1: first deposition source portion 2: second deposition source portion

10 chamber 20 substrate holder

30: substrate 40: main shutter

45: moving shaft 50: crucible

55: heater 60: deposition source shutter

70: rotation axis 80: deposition material

83: deposited film 120: (deposition source shutter cleaner) lower

121: inside 123: cooling line

130: (deposition source shutter cleaner) top 131: heating heater

140: evaporation source shutter cleaner 141: inlet

Claims (7)

In a deposition chamber into which a vacuum can be applied, Substrate holder; and A deposition source in which the deposition material is contained and heated; And A vacuum deposition apparatus comprising: a deposition source shutter capable of opening and closing an entrance of the deposition source by a position change means.
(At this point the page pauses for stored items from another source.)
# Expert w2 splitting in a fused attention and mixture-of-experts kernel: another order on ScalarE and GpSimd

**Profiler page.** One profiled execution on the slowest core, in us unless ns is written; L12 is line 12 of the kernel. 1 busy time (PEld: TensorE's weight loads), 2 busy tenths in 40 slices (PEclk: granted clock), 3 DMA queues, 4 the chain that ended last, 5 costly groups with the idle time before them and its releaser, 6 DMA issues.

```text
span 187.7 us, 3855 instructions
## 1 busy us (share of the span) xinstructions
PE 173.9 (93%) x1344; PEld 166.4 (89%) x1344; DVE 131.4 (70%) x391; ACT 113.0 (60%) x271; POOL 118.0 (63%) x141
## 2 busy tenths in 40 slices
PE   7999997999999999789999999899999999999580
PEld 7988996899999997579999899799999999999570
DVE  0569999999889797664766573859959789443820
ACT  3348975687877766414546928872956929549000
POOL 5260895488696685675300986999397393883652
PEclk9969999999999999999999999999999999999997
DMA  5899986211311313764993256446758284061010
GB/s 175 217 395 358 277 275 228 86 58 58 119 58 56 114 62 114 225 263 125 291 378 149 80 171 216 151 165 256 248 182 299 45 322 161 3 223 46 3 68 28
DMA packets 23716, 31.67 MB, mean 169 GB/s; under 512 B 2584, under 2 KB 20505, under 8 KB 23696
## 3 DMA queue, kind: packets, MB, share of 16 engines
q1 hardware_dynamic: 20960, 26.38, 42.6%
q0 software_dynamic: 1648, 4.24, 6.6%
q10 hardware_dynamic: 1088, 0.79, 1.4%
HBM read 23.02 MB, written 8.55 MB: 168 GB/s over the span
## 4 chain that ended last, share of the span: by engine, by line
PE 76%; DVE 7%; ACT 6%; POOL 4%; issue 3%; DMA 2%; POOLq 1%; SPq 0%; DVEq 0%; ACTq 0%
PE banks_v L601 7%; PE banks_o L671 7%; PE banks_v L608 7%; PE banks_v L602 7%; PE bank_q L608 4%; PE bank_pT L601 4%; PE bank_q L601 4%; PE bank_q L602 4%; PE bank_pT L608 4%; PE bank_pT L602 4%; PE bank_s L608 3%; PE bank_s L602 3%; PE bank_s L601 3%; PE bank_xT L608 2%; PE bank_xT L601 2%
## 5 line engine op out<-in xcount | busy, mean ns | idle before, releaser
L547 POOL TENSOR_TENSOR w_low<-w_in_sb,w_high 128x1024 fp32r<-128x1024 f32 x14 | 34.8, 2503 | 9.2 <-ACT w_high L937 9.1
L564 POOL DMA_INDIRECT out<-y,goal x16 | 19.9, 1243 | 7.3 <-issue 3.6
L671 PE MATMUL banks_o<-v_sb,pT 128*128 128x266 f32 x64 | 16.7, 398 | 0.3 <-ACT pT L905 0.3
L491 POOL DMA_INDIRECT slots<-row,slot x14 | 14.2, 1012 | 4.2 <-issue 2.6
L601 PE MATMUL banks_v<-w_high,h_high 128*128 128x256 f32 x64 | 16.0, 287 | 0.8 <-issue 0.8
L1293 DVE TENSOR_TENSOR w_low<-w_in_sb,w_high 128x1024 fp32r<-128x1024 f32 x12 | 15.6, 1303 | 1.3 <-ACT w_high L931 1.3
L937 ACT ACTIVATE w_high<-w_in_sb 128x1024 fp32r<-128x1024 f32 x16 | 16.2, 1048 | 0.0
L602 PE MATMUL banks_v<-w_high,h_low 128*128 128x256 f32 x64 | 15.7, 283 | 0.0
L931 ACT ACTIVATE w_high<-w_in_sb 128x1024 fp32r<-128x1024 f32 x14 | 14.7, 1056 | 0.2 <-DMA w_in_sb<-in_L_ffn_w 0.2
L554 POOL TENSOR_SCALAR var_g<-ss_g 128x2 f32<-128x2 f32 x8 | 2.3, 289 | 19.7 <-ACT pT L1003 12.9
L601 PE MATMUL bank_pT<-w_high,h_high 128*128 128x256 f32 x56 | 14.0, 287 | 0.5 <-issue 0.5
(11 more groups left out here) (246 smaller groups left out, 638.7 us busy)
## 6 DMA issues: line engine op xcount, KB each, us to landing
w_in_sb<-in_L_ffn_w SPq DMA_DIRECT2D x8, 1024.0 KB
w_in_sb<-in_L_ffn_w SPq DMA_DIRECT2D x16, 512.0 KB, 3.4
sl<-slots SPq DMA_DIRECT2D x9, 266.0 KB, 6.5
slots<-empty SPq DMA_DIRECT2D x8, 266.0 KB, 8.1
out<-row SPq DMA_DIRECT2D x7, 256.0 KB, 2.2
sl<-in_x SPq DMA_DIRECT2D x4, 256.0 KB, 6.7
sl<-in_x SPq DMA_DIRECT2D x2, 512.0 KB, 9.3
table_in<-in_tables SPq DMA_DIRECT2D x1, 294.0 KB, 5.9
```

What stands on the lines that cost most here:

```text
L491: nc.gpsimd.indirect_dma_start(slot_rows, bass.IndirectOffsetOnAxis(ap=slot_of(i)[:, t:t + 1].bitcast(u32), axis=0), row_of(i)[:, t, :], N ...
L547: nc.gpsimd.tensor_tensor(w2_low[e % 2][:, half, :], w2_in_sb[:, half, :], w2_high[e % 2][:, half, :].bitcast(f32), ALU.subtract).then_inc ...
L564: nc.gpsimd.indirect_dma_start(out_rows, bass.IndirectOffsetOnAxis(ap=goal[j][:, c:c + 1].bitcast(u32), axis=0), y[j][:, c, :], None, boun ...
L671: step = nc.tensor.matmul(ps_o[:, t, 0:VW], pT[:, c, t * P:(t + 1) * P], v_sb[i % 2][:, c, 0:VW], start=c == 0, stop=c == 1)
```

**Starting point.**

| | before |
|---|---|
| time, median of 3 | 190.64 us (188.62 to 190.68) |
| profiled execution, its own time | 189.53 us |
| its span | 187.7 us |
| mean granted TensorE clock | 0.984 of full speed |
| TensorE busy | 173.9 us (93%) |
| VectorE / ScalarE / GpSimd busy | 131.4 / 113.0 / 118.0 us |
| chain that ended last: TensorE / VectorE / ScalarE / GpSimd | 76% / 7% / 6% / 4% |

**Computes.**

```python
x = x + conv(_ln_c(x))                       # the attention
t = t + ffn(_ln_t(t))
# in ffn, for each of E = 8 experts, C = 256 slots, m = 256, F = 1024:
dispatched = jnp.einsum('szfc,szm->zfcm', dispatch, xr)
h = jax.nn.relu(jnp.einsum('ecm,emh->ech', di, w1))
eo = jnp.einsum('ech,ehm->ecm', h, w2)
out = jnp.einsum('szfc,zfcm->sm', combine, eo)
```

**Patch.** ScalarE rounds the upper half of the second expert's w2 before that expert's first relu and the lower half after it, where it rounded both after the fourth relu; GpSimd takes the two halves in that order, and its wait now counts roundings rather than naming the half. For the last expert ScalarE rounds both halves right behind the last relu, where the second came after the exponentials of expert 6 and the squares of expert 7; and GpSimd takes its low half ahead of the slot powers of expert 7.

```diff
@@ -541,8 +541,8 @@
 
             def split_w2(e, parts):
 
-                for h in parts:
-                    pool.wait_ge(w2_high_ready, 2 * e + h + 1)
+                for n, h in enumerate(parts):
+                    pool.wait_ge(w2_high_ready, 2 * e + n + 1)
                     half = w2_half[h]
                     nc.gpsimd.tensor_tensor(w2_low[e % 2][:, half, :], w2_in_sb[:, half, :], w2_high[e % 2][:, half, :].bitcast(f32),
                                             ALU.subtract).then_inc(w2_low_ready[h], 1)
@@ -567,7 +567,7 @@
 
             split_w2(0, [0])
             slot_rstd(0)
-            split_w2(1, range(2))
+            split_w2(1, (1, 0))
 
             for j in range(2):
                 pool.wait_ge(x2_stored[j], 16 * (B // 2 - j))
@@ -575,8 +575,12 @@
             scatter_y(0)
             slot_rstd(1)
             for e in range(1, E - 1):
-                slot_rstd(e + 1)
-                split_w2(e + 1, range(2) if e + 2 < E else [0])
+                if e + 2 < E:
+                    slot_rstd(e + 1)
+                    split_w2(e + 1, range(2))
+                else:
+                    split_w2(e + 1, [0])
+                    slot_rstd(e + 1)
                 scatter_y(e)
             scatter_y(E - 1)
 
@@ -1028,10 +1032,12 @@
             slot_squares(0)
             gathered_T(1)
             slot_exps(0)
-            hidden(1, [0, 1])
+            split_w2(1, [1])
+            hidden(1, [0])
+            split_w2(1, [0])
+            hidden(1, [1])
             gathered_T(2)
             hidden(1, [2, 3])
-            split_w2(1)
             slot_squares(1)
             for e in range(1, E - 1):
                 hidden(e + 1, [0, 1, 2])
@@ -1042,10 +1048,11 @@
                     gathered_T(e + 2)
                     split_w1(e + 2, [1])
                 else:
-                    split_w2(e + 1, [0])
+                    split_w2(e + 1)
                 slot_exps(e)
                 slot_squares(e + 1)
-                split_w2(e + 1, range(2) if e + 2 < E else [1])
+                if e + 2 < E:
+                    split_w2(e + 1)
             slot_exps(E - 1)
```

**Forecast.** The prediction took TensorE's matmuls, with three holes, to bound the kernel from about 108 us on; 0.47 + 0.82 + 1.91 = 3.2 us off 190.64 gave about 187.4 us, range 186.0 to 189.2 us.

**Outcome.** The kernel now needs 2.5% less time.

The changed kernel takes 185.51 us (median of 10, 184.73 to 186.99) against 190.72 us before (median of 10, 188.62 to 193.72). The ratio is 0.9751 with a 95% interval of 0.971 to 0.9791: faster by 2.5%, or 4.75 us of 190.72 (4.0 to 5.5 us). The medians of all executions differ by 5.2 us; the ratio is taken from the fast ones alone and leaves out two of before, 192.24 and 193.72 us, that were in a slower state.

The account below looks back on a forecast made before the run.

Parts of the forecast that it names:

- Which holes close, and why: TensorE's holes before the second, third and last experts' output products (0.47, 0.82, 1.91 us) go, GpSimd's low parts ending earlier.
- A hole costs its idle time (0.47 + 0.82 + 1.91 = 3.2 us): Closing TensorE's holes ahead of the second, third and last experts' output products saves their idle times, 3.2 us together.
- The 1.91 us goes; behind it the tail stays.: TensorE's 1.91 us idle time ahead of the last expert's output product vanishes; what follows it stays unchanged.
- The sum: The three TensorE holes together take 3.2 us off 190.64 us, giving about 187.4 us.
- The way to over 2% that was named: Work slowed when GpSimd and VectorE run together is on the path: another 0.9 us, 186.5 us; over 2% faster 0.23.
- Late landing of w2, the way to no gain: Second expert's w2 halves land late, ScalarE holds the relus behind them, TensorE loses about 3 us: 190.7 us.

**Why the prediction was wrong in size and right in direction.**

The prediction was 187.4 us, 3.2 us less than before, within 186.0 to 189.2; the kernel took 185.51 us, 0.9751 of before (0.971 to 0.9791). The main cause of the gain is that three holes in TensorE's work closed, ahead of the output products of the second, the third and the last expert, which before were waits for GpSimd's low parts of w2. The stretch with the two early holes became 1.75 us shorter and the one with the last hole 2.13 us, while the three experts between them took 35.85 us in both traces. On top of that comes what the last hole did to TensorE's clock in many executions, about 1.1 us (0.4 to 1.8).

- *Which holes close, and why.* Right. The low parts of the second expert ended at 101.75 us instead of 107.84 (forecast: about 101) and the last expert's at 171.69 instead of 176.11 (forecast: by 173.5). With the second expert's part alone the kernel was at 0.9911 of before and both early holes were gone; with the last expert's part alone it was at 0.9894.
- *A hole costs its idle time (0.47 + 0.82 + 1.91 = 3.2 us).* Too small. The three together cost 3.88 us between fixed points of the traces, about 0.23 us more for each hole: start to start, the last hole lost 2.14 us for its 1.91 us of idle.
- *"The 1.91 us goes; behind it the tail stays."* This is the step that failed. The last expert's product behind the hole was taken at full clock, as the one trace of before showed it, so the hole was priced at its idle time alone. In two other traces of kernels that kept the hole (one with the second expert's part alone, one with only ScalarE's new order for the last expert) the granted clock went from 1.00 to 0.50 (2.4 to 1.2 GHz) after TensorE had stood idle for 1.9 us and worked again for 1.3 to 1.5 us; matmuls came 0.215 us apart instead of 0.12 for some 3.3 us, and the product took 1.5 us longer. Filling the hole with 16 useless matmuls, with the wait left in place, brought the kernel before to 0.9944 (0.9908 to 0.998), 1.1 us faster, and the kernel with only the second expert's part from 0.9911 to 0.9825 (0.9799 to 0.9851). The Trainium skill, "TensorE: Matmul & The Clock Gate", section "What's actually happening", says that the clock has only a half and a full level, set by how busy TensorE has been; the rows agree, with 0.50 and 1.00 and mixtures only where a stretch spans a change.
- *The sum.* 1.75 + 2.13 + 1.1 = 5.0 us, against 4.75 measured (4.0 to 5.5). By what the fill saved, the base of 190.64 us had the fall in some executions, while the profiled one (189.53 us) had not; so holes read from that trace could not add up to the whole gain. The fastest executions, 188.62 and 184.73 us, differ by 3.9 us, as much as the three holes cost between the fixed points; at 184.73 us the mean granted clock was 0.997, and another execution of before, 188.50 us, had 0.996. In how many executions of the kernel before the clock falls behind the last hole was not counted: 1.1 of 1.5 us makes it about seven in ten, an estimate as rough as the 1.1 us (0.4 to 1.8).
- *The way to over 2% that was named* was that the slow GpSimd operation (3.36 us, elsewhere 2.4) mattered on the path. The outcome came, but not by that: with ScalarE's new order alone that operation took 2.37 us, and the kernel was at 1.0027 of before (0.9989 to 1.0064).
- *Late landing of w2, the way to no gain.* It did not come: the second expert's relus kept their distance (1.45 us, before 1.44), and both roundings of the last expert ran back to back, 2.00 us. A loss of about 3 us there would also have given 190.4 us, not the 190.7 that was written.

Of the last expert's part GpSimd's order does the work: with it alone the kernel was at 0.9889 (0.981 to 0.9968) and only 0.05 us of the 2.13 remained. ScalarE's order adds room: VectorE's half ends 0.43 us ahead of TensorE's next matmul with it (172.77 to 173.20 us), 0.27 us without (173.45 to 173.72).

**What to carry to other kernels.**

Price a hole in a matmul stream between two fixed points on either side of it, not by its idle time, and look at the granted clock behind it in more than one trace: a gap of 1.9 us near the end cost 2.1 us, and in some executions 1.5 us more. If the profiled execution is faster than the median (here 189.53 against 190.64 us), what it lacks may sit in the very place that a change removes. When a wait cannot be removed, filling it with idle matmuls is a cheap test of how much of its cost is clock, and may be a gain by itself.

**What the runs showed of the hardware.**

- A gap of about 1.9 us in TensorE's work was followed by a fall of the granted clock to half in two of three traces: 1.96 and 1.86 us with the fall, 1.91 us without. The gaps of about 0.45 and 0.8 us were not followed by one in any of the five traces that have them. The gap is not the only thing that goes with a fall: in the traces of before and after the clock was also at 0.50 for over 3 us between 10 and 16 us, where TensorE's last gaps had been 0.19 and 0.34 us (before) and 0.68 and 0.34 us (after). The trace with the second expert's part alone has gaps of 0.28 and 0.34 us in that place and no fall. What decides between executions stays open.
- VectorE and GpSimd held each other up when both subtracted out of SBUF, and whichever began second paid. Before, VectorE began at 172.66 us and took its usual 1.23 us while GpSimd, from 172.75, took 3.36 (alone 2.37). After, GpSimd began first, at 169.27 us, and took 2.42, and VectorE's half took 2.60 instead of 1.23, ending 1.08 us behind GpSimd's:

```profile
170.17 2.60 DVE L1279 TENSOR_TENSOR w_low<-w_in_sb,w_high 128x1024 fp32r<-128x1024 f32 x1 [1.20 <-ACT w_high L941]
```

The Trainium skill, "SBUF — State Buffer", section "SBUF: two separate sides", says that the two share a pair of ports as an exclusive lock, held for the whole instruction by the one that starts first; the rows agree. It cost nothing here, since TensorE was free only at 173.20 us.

Energy providing means for energizing the deposition source shutter to remove material deposited on the deposition source shutter when the deposition source shutter is in a position to open the deposition source by the position changing means; And a collecting means for collecting the material removed from the deposition source shutter. The method of claim 1, The deposition source is a vacuum film forming apparatus, characterized in that consisting of a crucible with a built-in heating heater. The method of claim 1, And the position change means is provided with a rotating shaft capable of fixing the deposition source shutter and rotating the lens at a predetermined angle. The method of claim 1, And said energy providing means comprises a heating heater positioned above said deposition source shutter when said deposition source shutter is in a position to open said deposition source by said position changing means. The method of claim 4, wherein And said collecting means comprises a container installed below said deposition source shutter in a position to open said deposition source. The method according to claim 1 or 5, And said collecting means comprises cooling means for cooling the inner surface of said collecting means. The method according to any one of claims 1 to 5, And a plurality of deposition sources, and a plurality of deposition source shutters are provided corresponding to the deposition sources.